# PROBLEM:
From the records below, please return each line that holds the word "items".

# EXTRACTED DATA:

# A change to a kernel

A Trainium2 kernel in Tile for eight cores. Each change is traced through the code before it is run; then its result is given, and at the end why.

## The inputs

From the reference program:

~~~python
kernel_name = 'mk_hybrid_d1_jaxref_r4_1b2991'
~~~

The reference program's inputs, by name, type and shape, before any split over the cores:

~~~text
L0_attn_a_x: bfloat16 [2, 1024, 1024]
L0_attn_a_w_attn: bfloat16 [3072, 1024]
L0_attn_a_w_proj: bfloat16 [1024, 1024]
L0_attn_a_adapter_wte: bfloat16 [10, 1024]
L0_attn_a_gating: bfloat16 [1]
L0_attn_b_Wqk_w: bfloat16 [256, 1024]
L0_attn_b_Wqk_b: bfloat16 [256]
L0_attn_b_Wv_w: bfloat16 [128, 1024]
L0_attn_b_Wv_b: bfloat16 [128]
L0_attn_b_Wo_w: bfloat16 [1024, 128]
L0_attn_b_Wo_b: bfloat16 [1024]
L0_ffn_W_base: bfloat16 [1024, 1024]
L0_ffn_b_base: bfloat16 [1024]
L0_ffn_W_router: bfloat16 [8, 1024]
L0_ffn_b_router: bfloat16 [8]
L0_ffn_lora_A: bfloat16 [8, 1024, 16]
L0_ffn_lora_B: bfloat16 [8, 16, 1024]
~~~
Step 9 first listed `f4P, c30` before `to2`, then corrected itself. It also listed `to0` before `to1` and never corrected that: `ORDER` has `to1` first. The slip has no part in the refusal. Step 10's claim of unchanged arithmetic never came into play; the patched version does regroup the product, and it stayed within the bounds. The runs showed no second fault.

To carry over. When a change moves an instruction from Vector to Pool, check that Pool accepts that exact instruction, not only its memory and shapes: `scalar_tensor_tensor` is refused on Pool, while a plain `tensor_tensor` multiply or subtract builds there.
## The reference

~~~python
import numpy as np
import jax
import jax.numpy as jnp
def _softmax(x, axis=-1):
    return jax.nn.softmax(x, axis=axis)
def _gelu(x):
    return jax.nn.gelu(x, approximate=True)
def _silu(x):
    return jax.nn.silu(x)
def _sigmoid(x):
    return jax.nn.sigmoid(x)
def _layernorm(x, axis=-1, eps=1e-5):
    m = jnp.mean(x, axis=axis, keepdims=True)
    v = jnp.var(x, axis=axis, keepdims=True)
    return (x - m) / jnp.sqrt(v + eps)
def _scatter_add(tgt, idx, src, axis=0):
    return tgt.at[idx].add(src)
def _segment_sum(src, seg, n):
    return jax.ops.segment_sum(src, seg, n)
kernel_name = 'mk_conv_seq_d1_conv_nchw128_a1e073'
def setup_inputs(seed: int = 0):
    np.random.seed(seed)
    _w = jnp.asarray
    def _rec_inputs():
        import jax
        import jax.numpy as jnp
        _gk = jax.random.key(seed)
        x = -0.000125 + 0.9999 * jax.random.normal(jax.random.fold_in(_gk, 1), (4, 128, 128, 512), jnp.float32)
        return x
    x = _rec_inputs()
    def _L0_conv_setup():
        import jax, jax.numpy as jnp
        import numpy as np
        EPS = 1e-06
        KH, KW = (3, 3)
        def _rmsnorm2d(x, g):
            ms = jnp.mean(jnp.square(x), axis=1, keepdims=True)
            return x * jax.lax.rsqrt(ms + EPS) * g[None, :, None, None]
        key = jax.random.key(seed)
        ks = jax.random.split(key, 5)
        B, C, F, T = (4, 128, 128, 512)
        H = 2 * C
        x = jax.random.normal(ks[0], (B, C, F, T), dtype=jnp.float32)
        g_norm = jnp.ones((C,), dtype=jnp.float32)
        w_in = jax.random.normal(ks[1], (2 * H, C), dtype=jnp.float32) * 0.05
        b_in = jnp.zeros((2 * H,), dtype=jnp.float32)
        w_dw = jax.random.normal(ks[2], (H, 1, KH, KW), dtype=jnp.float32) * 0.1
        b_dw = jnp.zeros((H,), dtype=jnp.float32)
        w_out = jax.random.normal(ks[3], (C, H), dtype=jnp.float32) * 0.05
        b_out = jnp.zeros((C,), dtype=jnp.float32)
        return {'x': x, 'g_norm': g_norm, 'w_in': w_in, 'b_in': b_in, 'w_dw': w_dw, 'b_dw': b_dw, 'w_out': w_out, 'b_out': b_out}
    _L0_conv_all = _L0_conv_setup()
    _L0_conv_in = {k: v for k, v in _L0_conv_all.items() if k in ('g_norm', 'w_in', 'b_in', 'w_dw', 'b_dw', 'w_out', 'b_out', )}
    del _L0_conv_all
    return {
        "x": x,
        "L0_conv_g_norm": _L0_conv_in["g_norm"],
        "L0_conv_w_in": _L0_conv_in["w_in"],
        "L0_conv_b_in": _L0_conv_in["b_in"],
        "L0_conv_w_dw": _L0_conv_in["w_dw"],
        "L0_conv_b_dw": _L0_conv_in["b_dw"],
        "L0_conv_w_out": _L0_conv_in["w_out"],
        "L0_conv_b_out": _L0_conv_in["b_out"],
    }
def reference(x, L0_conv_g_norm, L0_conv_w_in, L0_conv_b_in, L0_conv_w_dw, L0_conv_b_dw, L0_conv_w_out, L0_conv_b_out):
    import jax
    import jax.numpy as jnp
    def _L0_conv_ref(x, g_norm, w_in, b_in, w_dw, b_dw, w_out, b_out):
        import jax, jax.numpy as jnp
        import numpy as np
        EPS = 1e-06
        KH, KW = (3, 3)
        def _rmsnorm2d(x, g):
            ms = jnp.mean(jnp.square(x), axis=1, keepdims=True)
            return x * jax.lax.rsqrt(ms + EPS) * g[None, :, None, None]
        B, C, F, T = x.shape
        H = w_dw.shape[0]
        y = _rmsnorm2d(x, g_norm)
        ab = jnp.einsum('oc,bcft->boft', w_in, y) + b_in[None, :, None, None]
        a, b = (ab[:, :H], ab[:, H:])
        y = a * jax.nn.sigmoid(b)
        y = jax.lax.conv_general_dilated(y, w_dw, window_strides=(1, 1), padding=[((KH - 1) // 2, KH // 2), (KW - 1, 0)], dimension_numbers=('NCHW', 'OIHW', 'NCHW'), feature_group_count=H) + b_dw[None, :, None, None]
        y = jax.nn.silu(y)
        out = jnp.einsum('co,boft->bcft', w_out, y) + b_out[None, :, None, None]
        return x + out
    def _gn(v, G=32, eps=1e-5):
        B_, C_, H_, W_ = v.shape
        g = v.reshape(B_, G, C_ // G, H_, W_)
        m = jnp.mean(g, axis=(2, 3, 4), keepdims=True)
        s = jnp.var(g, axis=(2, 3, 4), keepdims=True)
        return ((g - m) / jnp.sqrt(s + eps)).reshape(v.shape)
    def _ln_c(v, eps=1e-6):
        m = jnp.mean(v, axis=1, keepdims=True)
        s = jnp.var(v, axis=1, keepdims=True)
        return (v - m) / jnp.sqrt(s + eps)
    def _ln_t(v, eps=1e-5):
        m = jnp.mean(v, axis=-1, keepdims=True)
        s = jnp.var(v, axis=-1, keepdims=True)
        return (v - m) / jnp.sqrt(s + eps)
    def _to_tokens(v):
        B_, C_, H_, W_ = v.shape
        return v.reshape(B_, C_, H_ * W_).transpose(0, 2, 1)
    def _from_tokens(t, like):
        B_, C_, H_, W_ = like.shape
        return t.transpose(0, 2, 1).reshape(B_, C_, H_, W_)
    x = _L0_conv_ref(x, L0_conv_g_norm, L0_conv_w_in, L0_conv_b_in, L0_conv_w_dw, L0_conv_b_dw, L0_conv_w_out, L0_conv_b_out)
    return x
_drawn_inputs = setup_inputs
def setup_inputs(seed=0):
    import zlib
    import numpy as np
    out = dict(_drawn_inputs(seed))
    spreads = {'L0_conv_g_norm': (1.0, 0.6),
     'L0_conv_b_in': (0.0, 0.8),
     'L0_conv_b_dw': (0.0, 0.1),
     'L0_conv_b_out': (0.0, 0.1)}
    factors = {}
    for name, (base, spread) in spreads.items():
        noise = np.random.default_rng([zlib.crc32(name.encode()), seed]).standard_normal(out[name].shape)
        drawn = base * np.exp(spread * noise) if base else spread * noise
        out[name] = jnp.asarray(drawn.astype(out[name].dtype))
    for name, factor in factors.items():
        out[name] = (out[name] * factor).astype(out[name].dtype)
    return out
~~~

# RESPONSE BELOW:
    _L0_conv_in = {k: v for k, v in _L0_conv_all.items() if k in ('g_norm', 'w_in', 'b_in', 'w_dw', 'b_dw', 'w_out', 'b_out', )}
    for name, (base, spread) in spreads.items():
    for name, factor in factors.items():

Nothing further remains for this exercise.